Sur place, il faut d’abord apprendre à gérer le quotidien. « Nous avons vécu neuf mois avec un sac à dos, se souvient Johan. Les besoins sont réduits à l’essentiel : se nourrir, se véhiculer. Il m’a suffit de trois jours pour m’adapter. » Côté boulot, l’équipe n’est pas confrontée à des difficultés techniques majeures. Ainsi, parmi les missions accomplies, un audit sur un fournisseur de sucre pour AlterEco au Costa-Rica. L’équipe va au-devant des producteurs, interroge les gens sur leurs conditions de vie…
Un rapport de travail
« L’intérêt de ce voyage était de rencontrer les acteurs locaux de l’économie solidaire, remarque Caroline, troisième comparse. Avoir un rapport de travail avec les gens change complètement la manière d’aborder le pays. De même, on n’arrive pas comme un touriste ou un colon mais comme quelqu’un qui vient aider au développement. » « Nos contacts étaient d’autant plus intéressés qu’il y a parfois eu un échange, complète Johan. Par exemple, certains ne calculaient pas leur chiffre d’affaires, nous leur avons appris des rudiments de comptabilité. » Les bémols sont peu nombreux. « Il y a parfois eu des tensions, explique Caroline. Ce secteur n’étant pas parfait, la presse a pu dénoncer des pratiques jugées non constructives et nous avons été accueillis avec méfiance par certaines structures. »

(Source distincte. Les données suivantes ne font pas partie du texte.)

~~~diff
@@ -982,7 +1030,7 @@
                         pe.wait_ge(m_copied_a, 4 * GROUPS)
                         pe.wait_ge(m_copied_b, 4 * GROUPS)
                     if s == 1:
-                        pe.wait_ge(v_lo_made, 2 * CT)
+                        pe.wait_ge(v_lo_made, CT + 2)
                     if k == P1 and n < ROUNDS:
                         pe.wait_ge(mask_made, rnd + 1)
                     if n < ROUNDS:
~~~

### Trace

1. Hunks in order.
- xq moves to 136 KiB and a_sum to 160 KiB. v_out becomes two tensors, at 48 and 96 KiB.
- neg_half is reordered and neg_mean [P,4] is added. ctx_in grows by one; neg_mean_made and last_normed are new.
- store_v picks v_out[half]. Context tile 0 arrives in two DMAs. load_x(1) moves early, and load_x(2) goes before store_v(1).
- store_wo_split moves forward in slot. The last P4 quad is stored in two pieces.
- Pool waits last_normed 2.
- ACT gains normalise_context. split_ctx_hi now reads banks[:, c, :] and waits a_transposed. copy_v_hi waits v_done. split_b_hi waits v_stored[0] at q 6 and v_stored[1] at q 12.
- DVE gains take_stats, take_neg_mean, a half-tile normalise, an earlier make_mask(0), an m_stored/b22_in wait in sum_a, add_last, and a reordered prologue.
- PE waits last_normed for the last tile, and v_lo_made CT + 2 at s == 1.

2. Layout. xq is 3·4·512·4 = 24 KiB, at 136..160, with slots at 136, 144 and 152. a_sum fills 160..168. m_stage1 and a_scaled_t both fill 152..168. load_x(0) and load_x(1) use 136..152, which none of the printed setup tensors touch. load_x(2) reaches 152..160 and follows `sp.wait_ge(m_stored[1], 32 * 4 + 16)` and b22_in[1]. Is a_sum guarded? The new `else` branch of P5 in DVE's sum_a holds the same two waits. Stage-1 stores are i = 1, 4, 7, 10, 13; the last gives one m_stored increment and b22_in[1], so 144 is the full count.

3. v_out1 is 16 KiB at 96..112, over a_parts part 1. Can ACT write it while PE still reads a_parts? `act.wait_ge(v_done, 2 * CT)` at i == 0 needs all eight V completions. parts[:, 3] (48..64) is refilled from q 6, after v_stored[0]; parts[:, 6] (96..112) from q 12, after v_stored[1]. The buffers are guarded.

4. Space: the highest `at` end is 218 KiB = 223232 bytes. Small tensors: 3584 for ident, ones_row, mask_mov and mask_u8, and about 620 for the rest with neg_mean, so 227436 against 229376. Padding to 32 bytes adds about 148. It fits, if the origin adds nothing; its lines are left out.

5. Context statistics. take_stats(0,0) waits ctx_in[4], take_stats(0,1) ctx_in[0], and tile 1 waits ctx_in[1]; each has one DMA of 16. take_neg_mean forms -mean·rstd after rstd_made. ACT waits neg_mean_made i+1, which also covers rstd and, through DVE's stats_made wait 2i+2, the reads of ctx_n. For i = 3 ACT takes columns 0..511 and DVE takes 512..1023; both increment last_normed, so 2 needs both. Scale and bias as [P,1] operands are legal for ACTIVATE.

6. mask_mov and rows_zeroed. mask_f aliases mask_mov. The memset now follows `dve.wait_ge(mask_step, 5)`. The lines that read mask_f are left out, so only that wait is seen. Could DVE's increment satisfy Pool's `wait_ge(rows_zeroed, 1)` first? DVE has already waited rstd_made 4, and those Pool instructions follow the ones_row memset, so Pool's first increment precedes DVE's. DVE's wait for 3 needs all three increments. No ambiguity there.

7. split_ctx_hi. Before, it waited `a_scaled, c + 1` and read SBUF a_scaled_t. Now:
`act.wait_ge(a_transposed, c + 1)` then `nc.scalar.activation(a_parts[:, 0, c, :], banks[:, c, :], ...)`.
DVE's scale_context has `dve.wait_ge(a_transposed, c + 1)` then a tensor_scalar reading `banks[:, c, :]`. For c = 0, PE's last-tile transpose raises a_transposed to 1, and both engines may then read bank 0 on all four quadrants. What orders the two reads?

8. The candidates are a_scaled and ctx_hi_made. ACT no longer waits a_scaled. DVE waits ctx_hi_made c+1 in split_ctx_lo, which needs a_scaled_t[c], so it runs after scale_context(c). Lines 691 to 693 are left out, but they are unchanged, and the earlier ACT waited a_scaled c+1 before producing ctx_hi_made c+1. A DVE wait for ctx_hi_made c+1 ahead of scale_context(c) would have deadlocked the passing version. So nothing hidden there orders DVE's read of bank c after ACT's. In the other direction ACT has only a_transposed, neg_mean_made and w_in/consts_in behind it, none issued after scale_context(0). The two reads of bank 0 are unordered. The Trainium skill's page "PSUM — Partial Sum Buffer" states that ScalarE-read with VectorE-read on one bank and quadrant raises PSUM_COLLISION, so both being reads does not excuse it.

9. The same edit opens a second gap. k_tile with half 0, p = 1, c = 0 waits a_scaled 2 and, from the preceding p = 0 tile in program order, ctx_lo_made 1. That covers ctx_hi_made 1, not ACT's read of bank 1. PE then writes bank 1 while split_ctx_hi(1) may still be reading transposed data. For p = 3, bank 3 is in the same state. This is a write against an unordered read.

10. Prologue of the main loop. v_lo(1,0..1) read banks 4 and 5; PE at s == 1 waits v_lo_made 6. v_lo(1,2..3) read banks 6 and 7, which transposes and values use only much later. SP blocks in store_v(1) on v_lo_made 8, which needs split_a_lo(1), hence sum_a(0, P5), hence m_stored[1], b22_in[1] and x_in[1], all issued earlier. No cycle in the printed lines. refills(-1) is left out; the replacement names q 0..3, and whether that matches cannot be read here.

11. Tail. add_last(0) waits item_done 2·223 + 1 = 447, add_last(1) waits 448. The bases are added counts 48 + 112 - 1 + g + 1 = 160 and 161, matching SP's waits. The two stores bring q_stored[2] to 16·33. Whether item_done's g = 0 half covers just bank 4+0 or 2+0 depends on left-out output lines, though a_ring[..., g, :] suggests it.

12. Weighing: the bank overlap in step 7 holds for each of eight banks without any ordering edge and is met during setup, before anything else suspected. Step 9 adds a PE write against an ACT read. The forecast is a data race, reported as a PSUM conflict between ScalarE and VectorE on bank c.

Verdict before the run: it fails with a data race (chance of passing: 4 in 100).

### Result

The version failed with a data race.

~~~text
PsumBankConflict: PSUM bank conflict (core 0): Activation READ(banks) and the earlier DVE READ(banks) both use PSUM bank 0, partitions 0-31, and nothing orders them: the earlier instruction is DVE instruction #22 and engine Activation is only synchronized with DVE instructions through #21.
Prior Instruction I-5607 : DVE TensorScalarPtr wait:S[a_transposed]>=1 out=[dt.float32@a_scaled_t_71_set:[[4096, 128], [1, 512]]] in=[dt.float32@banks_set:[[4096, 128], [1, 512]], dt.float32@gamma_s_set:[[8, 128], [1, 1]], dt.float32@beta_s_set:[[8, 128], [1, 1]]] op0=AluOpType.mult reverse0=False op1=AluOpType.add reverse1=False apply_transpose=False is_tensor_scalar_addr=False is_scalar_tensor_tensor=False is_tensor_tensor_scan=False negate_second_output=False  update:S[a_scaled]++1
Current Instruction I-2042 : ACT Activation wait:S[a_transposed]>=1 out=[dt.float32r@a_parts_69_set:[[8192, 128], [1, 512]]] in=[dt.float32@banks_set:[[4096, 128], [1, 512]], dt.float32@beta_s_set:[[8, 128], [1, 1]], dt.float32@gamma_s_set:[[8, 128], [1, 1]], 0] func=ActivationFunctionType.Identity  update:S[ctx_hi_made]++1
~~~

L’expérience en tout cas leur a plu. Reconnue comme un stage dans le cadre de l’année de césure de l’Edhec, elle est venue enrichir leur CV. Et a créé, pour tous, des affinités professionnelles et personnelles avec le monde du développement durable. Claire est en stage à l’Agence française de développement, Caroline vient de partir pour trois ans à Madagascar avec Planète finance… La boucle est bouclée.